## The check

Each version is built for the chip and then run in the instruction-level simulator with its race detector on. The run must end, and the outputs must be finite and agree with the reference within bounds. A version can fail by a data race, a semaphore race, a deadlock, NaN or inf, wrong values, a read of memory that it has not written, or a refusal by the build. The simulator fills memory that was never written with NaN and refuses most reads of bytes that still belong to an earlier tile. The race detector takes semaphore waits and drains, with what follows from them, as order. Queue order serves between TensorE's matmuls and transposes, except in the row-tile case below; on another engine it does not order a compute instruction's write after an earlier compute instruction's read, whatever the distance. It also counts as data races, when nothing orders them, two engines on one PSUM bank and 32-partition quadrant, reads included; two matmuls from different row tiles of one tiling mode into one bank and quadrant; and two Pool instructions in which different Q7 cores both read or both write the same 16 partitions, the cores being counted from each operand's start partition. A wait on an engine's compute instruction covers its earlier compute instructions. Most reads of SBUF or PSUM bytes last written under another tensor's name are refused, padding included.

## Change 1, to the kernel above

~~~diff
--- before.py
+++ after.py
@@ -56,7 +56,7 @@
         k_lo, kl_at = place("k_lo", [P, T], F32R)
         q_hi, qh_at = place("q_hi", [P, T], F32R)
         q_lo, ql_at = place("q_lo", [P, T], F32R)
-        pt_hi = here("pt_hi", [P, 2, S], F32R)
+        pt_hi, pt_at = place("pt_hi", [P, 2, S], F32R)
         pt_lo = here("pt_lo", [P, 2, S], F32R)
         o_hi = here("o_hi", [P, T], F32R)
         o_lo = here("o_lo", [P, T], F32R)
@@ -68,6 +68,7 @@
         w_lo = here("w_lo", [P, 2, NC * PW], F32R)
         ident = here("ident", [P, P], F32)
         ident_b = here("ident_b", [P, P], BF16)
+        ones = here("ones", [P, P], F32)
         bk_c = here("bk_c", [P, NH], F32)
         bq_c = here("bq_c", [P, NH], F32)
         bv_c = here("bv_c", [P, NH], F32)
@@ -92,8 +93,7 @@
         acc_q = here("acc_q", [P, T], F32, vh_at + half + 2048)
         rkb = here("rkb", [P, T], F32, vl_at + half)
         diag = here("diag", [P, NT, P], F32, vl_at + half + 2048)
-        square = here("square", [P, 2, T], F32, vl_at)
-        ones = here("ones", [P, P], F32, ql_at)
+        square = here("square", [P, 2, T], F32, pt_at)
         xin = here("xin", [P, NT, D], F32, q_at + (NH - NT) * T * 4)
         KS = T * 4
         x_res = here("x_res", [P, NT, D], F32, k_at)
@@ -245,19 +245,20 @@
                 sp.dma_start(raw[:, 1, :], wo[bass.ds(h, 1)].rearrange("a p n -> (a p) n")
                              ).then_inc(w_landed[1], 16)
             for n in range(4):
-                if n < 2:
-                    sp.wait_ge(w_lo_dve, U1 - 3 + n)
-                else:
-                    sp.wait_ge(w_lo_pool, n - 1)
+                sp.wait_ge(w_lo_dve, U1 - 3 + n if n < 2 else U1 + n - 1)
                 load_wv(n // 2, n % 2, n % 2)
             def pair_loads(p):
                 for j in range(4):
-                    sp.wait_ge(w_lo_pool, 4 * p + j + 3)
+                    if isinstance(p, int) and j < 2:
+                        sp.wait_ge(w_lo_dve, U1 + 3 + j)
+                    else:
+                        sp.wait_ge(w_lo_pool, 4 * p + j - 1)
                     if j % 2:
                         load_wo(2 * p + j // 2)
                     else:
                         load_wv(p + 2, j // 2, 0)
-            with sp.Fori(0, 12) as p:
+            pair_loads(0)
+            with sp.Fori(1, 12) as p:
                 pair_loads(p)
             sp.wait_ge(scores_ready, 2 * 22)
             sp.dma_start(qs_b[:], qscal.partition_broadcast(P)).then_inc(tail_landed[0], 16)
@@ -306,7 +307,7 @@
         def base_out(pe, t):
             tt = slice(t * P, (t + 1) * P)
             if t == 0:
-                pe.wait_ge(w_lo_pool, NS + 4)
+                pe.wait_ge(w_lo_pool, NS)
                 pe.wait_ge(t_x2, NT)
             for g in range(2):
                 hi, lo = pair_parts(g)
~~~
# # # # #
TASK TO COMPLETE:
Everything above, from first entry to last, must be reproduced exactly.

REPLY TO THE EXERCISE:
## The check

Each version is built for the chip and then run in the instruction-level simulator with its race detector on. The run must end, and the outputs must be finite and agree with the reference within bounds. A version can fail by a data race, a semaphore race, a deadlock, NaN or inf, wrong values, a read of memory that it has not written, or a refusal by the build. The simulator fills memory that was never written with NaN and refuses most reads of bytes that still belong to an earlier tile. The race detector takes semaphore waits and drains, with what follows from them, as order. Queue order serves between TensorE's matmuls and transposes, except in the row-tile case below; on another engine it does not order a compute instruction's write after an earlier compute instruction's read, whatever the distance. It also counts as data races, when nothing orders them, two engines on one PSUM bank and 32-partition quadrant, reads included; two matmuls from different row tiles of one tiling mode into one bank and quadrant; and two Pool instructions in which different Q7 cores both read or both write the same 16 partitions, the cores being counted from each operand's start partition. A wait on an engine's compute instruction covers its earlier compute instructions. Most reads of SBUF or PSUM bytes last written under another tensor's name are refused, padding included.

## Change 1, to the kernel above

~~~diff
--- before.py
+++ after.py
@@ -56,7 +56,7 @@
         k_lo, kl_at = place("k_lo", [P, T], F32R)
         q_hi, qh_at = place("q_hi", [P, T], F32R)
         q_lo, ql_at = place("q_lo", [P, T], F32R)
-        pt_hi = here("pt_hi", [P, 2, S], F32R)
+        pt_hi, pt_at = place("pt_hi", [P, 2, S], F32R)
         pt_lo = here("pt_lo", [P, 2, S], F32R)
         o_hi = here("o_hi", [P, T], F32R)
         o_lo = here("o_lo", [P, T], F32R)
@@ -68,6 +68,7 @@
         w_lo = here("w_lo", [P, 2, NC * PW], F32R)
         ident = here("ident", [P, P], F32)
         ident_b = here("ident_b", [P, P], BF16)
+        ones = here("ones", [P, P], F32)
         bk_c = here("bk_c", [P, NH], F32)
         bq_c = here("bq_c", [P, NH], F32)
         bv_c = here("bv_c", [P, NH], F32)
@@ -92,8 +93,7 @@
         acc_q = here("acc_q", [P, T], F32, vh_at + half + 2048)
         rkb = here("rkb", [P, T], F32, vl_at + half)
         diag = here("diag", [P, NT, P], F32, vl_at + half + 2048)
-        square = here("square", [P, 2, T], F32, vl_at)
-        ones = here("ones", [P, P], F32, ql_at)
+        square = here("square", [P, 2, T], F32, pt_at)
         xin = here("xin", [P, NT, D], F32, q_at + (NH - NT) * T * 4)
         KS = T * 4
         x_res = here("x_res", [P, NT, D], F32, k_at)
@@ -245,19 +245,20 @@
                 sp.dma_start(raw[:, 1, :], wo[bass.ds(h, 1)].rearrange("a p n -> (a p) n")
                              ).then_inc(w_landed[1], 16)
             for n in range(4):
-                if n < 2:
-                    sp.wait_ge(w_lo_dve, U1 - 3 + n)
-                else:
-                    sp.wait_ge(w_lo_pool, n - 1)
+                sp.wait_ge(w_lo_dve, U1 - 3 + n if n < 2 else U1 + n - 1)
                 load_wv(n // 2, n % 2, n % 2)
             def pair_loads(p):
                 for j in range(4):
-                    sp.wait_ge(w_lo_pool, 4 * p + j + 3)
+                    if isinstance(p, int) and j < 2:
+                        sp.wait_ge(w_lo_dve, U1 + 3 + j)
+                    else:
+                        sp.wait_ge(w_lo_pool, 4 * p + j - 1)
                     if j % 2:
                         load_wo(2 * p + j // 2)
                     else:
                         load_wv(p + 2, j // 2, 0)
-            with sp.Fori(0, 12) as p:
+            pair_loads(0)
+            with sp.Fori(1, 12) as p:
                 pair_loads(p)
             sp.wait_ge(scores_ready, 2 * 22)
             sp.dma_start(qs_b[:], qscal.partition_broadcast(P)).then_inc(tail_landed[0], 16)
@@ -306,7 +307,7 @@
         def base_out(pe, t):
             tt = slice(t * P, (t + 1) * P)
             if t == 0:
-                pe.wait_ge(w_lo_pool, NS + 4)
+                pe.wait_ge(w_lo_pool, NS)
                 pe.wait_ge(t_x2, NT)
             for g in range(2):
                 hi, lo = pair_parts(g)
~~~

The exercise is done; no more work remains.